--- BRIEF ---
Set down the line containing "From the reference" and every line that follows it in the listing below, exactly as written and with nothing added.
##### DATA SUPPLIED
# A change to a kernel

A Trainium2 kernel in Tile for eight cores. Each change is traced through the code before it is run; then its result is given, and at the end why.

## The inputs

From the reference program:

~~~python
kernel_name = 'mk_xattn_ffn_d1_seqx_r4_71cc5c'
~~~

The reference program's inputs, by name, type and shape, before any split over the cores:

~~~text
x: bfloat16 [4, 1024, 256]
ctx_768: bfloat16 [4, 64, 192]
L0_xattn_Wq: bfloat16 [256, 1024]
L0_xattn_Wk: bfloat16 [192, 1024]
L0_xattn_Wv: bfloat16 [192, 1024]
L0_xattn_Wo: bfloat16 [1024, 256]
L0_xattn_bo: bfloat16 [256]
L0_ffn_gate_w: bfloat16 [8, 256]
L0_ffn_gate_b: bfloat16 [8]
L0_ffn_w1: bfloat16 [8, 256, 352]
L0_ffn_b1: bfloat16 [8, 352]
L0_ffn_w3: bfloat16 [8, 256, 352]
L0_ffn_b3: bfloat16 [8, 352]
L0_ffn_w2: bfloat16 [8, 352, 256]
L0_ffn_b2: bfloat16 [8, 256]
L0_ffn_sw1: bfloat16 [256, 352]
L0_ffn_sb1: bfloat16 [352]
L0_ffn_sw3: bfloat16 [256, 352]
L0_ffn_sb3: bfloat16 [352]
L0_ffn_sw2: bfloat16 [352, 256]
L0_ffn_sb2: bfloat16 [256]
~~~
##########
--- ANSWER TO THIS PROBLEM ---
From the reference program:

~~~python
kernel_name = 'mk_xattn_ffn_d1_seqx_r4_71cc5c'
~~~

The reference program's inputs, by name, type and shape, before any split over the cores:

~~~text
x: bfloat16 [4, 1024, 256]
ctx_768: bfloat16 [4, 64, 192]
L0_xattn_Wq: bfloat16 [256, 1024]
L0_xattn_Wk: bfloat16 [192, 1024]
L0_xattn_Wv: bfloat16 [192, 1024]
L0_xattn_Wo: bfloat16 [1024, 256]
L0_xattn_bo: bfloat16 [256]
L0_ffn_gate_w: bfloat16 [8, 256]
L0_ffn_gate_b: bfloat16 [8]
L0_ffn_w1: bfloat16 [8, 256, 352]
L0_ffn_b1: bfloat16 [8, 352]
L0_ffn_w3: bfloat16 [8, 256, 352]
L0_ffn_b3: bfloat16 [8, 352]
L0_ffn_w2: bfloat16 [8, 352, 256]
L0_ffn_b2: bfloat16 [8, 256]
L0_ffn_sw1: bfloat16 [256, 352]
L0_ffn_sb1: bfloat16 [352]
L0_ffn_sw3: bfloat16 [256, 352]
L0_ffn_sb3: bfloat16 [352]
L0_ffn_sw2: bfloat16 [352, 256]
L0_ffn_sb2: bfloat16 [256]
~~~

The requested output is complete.